English retailers wary of enforcing masks in public
Face coverings are again compulsory in shops and on public transport amid the spread of the Omicron variant
London — Retailers in England said on Tuesday they are again asking shoppers to wear masks but said they could not be expected to enforce the new law, fearing abuse of their staff. From Tuesday face coverings became compulsory again in shops and on public transport in England in a bid to curb the spread of the new Omicron coronavirus variant.

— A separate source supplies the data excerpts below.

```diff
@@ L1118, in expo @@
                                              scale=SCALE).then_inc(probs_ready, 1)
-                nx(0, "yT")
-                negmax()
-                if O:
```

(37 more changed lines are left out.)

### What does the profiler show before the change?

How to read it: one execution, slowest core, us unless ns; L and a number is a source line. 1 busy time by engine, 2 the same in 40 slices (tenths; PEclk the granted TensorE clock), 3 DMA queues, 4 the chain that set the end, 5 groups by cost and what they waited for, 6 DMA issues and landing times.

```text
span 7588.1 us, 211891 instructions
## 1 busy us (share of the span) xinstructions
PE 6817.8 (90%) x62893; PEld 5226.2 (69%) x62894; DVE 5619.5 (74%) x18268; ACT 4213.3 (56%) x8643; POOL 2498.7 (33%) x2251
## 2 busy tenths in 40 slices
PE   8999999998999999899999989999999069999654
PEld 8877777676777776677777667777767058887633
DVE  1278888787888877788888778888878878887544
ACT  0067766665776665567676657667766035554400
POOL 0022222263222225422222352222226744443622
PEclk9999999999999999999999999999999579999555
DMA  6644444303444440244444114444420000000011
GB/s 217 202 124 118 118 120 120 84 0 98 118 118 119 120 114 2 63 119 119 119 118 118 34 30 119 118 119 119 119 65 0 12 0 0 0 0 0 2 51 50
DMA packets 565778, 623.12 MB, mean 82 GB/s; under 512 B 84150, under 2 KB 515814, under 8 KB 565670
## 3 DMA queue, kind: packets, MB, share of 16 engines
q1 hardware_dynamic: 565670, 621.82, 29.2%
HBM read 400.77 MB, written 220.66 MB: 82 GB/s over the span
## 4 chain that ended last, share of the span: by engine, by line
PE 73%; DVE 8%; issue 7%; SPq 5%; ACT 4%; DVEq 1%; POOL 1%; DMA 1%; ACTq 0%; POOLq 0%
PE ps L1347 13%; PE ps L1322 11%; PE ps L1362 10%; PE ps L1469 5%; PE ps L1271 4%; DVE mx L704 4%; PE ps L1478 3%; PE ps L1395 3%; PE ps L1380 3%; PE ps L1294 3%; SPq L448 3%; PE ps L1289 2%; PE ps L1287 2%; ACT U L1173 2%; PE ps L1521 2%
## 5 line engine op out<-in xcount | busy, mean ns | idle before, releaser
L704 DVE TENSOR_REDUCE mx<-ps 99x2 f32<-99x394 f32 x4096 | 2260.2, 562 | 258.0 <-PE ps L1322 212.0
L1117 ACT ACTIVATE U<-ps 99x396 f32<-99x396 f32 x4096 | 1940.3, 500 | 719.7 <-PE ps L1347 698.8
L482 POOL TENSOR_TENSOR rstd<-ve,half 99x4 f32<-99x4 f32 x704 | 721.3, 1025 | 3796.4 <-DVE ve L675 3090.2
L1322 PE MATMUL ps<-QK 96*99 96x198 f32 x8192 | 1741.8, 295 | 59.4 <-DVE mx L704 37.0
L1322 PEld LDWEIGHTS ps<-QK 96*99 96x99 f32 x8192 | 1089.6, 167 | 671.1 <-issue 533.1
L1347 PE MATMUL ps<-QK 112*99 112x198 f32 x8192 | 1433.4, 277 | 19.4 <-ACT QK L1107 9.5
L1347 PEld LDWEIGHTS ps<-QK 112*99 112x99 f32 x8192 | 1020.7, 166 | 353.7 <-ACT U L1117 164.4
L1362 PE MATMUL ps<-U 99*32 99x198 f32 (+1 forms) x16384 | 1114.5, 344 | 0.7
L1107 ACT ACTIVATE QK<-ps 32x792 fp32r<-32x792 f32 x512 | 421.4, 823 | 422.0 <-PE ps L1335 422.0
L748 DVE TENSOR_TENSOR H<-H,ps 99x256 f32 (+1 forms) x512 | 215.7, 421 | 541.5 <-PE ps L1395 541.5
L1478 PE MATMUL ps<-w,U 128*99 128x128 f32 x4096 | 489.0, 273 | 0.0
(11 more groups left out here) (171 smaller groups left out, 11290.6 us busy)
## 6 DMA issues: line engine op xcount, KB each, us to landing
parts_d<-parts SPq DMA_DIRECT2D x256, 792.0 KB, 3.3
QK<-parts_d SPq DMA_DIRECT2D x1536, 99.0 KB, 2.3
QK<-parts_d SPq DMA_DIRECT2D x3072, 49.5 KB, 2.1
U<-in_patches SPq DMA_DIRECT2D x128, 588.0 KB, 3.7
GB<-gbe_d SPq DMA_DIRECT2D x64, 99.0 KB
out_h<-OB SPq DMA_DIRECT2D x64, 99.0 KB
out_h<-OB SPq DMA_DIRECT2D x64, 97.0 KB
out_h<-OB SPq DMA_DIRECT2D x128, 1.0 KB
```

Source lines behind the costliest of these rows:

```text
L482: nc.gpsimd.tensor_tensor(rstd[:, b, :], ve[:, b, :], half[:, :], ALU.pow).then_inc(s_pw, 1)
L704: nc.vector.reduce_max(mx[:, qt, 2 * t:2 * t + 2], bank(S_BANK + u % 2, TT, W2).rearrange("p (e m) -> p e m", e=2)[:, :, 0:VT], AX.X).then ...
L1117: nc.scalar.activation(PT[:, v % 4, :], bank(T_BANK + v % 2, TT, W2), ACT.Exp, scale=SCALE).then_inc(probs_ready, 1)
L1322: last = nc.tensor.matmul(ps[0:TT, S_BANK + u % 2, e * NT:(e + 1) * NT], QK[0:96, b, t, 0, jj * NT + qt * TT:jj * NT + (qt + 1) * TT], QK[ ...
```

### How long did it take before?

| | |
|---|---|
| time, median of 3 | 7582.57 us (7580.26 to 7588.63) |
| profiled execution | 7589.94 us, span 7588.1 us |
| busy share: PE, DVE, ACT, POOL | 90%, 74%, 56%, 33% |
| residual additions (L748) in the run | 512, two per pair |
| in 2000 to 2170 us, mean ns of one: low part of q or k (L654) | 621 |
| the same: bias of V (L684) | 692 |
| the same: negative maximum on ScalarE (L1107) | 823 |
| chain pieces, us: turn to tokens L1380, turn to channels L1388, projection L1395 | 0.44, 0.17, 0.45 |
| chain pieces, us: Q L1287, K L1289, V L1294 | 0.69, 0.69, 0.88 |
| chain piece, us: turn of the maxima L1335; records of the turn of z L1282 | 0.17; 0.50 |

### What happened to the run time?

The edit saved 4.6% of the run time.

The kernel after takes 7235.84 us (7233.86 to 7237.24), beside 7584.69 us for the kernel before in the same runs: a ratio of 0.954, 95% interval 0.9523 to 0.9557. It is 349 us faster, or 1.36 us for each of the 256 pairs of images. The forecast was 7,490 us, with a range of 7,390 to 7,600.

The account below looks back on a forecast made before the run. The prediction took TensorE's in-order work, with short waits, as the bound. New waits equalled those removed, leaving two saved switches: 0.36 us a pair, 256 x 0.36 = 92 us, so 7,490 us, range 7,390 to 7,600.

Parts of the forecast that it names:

Face coverings were already still mandatory in the devolved nations of Scotland, Wales and Northern Ireland.
English retailers said they support the new measures as the safety of customers and staff is paramount but said it is not their job to enforce them. Industry lobby group the British Retail Consortium said enforcement of face coverings must remain the duty of the authorities, a stance echoed by retailers.
“What I won’t be doing is asking my store colleagues to police those who refuse to adhere to the rules. They’re already working under significant pressure, especially as we hit the busiest trading month of the year,” Richard Walker, MD of the Iceland supermarket chain told BBC radio.
“The wearing of masks can be very divisive and I won’t be putting my staff at risk of confrontation or abuse,” he said. If the government wants full compliance “then they must step in to help businesses like us and police the wearing of masks”.
Tesco and Sainsbury’s, Britain’s two biggest supermarket groups, similarly said they are asking customers to wear masks, using new signs and posters.
Junior health minister Gillian Keegan said the government is relying on the “good sense of the British people” but noted the police could enforce with fines.
“We police by consent, we haven’t been completely draconian as some other countries have,” she told BBC radio.